Without the history injection, the refiner might fix one thing and accidentally break someting it doesn’t know was already fixed in a previous pass.

The loop

The refinement loop itself is pretty clean:

refinement_history: list[dict] = []
refinements = 0

while True:
    score, scorer_text = score_code(agent2_code, refinement_history)

    if score >= MIN_SCORE:
        log(f"Score {score}/10 — accepted.")
        break

    if refinements >= MAX_REFINEMENTS:
        log(f"Score {score}/10 — maximum refinements reached. Stopping.")
        sys.exit(1)

    refinement_history.append({"code": agent2_code, "feedback": scorer_text})
    refinements += 1
    agent2_code = refine_code(refinement_history)

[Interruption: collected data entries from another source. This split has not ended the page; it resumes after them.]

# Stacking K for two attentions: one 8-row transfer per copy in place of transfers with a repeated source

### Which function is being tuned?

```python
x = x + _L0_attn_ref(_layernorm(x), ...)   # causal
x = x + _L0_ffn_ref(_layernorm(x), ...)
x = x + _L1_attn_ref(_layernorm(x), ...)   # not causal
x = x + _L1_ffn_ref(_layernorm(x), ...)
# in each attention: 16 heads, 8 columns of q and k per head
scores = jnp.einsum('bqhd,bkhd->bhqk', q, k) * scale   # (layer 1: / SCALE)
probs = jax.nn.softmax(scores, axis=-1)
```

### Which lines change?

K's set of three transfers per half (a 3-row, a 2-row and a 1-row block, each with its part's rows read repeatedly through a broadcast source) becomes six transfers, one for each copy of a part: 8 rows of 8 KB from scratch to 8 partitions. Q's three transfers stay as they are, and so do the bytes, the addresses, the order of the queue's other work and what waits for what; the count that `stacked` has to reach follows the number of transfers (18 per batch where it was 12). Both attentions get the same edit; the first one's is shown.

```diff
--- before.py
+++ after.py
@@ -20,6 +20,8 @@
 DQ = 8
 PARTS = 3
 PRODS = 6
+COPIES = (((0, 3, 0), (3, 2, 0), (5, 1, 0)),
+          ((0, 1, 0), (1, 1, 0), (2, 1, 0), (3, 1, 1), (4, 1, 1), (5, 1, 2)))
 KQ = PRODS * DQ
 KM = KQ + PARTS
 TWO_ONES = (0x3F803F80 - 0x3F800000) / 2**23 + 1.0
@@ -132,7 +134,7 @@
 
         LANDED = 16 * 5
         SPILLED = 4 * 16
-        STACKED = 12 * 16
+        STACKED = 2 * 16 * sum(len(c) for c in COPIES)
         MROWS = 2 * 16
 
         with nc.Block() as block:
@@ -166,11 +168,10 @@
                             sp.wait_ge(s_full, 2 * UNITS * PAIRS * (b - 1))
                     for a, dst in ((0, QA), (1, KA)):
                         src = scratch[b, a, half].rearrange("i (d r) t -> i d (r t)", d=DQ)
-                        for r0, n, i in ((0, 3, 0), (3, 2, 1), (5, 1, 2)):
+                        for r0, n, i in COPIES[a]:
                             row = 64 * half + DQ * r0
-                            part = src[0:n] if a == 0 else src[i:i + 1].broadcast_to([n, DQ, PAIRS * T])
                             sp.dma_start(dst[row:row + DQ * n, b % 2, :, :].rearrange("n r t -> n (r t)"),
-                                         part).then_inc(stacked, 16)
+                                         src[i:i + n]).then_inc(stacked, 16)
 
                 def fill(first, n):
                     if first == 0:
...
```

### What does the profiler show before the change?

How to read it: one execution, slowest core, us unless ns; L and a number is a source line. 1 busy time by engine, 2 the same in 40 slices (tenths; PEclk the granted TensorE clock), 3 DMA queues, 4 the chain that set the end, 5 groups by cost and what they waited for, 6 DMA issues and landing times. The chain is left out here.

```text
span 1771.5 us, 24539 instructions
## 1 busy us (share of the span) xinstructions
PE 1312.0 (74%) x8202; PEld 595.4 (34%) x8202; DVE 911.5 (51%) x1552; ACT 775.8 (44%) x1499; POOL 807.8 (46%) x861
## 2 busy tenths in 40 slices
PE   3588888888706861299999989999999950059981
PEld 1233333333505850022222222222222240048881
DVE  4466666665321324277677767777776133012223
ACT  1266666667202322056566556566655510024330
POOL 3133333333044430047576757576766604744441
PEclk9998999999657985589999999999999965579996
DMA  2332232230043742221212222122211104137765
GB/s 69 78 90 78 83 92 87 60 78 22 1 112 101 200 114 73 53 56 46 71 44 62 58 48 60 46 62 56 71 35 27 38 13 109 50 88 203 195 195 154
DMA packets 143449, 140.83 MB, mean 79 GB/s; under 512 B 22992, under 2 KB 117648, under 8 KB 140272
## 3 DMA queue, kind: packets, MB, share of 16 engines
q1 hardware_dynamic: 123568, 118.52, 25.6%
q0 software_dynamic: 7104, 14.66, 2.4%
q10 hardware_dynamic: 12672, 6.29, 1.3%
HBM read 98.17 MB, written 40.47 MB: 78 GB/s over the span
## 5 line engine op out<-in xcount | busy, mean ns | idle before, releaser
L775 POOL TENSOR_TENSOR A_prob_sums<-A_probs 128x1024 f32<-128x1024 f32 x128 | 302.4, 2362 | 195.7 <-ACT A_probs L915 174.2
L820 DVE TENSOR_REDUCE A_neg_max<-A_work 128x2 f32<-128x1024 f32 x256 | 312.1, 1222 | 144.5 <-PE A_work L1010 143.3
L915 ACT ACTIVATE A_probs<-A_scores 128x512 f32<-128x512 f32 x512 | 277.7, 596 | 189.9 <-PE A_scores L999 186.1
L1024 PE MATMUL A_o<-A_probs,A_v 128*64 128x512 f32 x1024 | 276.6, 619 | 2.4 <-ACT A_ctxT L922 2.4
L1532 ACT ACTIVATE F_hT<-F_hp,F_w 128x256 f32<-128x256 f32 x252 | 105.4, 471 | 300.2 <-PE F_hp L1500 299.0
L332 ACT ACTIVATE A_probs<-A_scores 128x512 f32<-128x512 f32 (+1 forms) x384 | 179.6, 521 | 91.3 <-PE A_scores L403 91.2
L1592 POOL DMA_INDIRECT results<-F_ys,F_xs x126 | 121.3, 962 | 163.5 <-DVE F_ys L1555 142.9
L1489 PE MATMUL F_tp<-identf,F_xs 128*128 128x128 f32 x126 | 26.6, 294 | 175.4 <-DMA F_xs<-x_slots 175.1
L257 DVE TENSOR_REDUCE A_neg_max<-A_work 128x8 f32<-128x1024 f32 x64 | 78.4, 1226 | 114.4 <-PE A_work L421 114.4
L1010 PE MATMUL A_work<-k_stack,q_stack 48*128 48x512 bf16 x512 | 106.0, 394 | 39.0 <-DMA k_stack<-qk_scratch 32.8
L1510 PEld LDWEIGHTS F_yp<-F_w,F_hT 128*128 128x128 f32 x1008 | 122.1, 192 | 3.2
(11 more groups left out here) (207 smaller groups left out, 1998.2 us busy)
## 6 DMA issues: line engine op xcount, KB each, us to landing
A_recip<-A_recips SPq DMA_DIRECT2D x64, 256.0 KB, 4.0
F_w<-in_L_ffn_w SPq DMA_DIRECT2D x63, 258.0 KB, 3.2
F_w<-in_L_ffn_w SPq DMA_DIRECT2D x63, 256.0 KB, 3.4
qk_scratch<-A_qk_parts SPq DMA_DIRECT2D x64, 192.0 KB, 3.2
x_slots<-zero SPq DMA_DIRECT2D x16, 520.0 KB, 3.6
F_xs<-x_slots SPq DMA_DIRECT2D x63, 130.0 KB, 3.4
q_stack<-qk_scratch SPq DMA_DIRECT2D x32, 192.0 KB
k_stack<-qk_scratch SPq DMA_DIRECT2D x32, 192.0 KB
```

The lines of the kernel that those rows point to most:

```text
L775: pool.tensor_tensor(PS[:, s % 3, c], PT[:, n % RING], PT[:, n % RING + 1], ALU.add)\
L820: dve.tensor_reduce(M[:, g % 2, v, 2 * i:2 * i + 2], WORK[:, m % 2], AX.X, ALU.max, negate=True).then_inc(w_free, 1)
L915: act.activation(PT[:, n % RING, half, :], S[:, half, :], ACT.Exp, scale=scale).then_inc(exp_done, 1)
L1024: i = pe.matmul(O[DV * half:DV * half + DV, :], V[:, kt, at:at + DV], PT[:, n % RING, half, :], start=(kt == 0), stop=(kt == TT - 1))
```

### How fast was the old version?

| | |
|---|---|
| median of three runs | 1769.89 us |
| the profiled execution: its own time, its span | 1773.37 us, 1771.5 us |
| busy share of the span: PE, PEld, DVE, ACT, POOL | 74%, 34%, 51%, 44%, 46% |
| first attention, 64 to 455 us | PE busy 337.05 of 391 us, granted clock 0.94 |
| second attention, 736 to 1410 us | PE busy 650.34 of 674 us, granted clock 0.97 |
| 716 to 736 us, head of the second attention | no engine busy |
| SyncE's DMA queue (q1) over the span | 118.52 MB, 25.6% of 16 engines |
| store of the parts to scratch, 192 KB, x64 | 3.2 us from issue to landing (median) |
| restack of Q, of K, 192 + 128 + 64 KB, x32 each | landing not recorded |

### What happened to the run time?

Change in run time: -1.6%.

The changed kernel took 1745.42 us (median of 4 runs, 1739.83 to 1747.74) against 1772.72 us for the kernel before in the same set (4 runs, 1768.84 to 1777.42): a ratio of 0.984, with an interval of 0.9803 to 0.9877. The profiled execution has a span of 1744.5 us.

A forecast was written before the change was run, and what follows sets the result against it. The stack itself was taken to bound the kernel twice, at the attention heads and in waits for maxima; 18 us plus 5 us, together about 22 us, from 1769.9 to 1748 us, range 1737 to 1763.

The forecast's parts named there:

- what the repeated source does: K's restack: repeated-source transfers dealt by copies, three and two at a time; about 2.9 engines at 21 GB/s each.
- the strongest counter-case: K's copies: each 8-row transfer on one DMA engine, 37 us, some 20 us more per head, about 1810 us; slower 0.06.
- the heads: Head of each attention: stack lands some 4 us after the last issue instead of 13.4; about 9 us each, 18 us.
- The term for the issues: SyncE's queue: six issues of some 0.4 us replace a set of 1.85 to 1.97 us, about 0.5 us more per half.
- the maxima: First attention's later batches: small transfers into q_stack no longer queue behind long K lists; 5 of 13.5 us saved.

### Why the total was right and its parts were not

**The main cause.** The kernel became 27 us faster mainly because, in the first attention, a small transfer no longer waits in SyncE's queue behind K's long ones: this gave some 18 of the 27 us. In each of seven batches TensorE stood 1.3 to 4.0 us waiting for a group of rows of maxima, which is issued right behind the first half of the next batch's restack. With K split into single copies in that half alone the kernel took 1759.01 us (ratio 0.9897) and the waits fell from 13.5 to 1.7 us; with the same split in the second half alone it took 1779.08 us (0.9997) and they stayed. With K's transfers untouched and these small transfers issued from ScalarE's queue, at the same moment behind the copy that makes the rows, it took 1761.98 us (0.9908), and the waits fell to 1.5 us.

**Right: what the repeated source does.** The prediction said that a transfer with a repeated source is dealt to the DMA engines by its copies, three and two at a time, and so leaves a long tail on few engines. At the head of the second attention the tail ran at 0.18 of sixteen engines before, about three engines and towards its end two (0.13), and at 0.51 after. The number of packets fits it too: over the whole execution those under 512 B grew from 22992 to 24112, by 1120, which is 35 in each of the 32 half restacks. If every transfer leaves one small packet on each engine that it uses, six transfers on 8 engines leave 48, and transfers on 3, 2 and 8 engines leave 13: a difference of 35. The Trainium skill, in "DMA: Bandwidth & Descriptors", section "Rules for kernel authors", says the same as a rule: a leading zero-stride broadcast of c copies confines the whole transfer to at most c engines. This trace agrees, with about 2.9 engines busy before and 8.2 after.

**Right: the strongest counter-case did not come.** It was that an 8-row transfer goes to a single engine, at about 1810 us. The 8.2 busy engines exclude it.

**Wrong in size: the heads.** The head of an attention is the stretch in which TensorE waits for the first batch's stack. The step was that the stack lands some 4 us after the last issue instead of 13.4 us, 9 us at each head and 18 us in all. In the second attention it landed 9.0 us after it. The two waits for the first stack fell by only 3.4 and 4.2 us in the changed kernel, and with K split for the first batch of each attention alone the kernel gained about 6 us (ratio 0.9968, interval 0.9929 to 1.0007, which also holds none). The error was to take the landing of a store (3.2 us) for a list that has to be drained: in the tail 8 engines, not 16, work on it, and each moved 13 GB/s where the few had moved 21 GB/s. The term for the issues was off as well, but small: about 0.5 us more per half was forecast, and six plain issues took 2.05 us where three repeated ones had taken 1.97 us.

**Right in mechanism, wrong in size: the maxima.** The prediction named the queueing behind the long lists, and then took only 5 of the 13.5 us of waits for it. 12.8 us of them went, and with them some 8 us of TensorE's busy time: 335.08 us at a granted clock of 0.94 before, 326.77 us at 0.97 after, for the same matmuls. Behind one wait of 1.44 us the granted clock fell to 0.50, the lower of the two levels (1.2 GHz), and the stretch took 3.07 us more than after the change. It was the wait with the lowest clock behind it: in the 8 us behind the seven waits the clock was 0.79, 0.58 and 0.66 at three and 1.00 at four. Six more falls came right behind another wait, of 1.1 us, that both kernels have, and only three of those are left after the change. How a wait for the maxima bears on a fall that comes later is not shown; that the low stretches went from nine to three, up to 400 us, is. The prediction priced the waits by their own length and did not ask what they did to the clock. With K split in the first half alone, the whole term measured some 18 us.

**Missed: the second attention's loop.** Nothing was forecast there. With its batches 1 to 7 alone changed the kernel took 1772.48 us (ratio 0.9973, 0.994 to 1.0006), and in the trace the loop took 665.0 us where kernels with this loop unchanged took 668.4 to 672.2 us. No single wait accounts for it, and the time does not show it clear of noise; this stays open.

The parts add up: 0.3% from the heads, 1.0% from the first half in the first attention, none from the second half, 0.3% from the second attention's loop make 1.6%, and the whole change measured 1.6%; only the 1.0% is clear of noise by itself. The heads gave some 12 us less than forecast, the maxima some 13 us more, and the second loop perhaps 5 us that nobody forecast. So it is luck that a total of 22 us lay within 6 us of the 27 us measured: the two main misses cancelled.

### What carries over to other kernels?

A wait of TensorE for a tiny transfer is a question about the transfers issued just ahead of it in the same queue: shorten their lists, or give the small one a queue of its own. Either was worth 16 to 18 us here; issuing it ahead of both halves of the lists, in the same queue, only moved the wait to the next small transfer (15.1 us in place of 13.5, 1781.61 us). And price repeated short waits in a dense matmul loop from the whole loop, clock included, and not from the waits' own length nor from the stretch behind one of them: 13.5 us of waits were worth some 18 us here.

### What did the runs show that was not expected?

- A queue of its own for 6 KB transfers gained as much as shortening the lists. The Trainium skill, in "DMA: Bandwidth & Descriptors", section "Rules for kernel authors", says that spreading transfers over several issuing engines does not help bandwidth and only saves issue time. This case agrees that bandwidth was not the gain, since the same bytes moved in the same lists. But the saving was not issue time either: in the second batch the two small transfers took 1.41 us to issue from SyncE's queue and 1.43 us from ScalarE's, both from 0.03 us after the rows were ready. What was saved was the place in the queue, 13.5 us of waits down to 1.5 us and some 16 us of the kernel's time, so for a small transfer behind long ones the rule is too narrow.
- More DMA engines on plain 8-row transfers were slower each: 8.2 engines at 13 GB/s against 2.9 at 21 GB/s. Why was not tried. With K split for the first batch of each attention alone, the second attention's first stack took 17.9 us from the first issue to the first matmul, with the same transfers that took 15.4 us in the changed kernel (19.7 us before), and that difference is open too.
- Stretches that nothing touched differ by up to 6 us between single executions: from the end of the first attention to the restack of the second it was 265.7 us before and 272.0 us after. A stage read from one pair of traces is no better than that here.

Each cycle: score → check threshold → refine → score again. The history list grows with every pass.

Running Agent 2

Once the loop exits with an accepted score, Agent 1 writes the final code to a temp file and runs it:

with tempfile.NamedTemporaryFile(
    mode="w", suffix=".py", delete=False, dir=os.path.dirname(__file__)
) as f:
    f.write(agent2_code)
    agent2_path = f.name

proc = subprocess.Popen(
    [sys.executable, agent2_path],
    stdout=subprocess.PIPE,
    stderr=subprocess.PIPE,
    text=True,
)
stdout, stderr = proc.communicate(timeout=60)

The temp file gets cleaned up in a finally block no matter what happens. stdout and stderr are both captured - if Agent 2 blows up you’ll see why.

Info This is what makes it genuinely agentic. Agent 1 isn’t just generating code for a human to run - it’s generating, scoring, refining, and executing the result itself.

Model choices

I used different models for different roles and I did this deliberately. The generator and refiner both use claude-opus-4-8 because they need the reasoning capacity to either produce or correctly apply a structured diff. The scorer uses claude-haiku-4-5-20251001 because scoring is cheaper work - fast and sufficient. You could swap haiku for sonnet if you want richer feedback, but I haven’t found it necessary.

Running it

Drop the script in a directory with a .env file containing your ANTHROPIC_API_KEY:

pip install anthropic python-dotenv
python agent1.py          # normal output
python agent1.py --debug  # full verbose output

The output looks something like this:

=== Agent 1 (PID 12345): generating Agent 2 ===
Score 9.8/10 — accepted.
=== Agent 1 (PID 12345): running Agent 2 ===
=== Agent 2 (PID 12346) ===
Agent 2 output: 2 + 2 equals 4.

Summary

This is a simple but flexible pattern for self-improving code generation. The structured diff format, full history passing, and different model tiers for different roles are the things that make it actually work.

The next step is more than likely going to be introducing a truly distributed message bus similar to the article here https://codecowboy.io/ai/autonomous-ai-agents/. This way, each of the agents could refine others within the network and work together toward a shared goal.

I’m already thinking about implementing a shared goal deconstructor.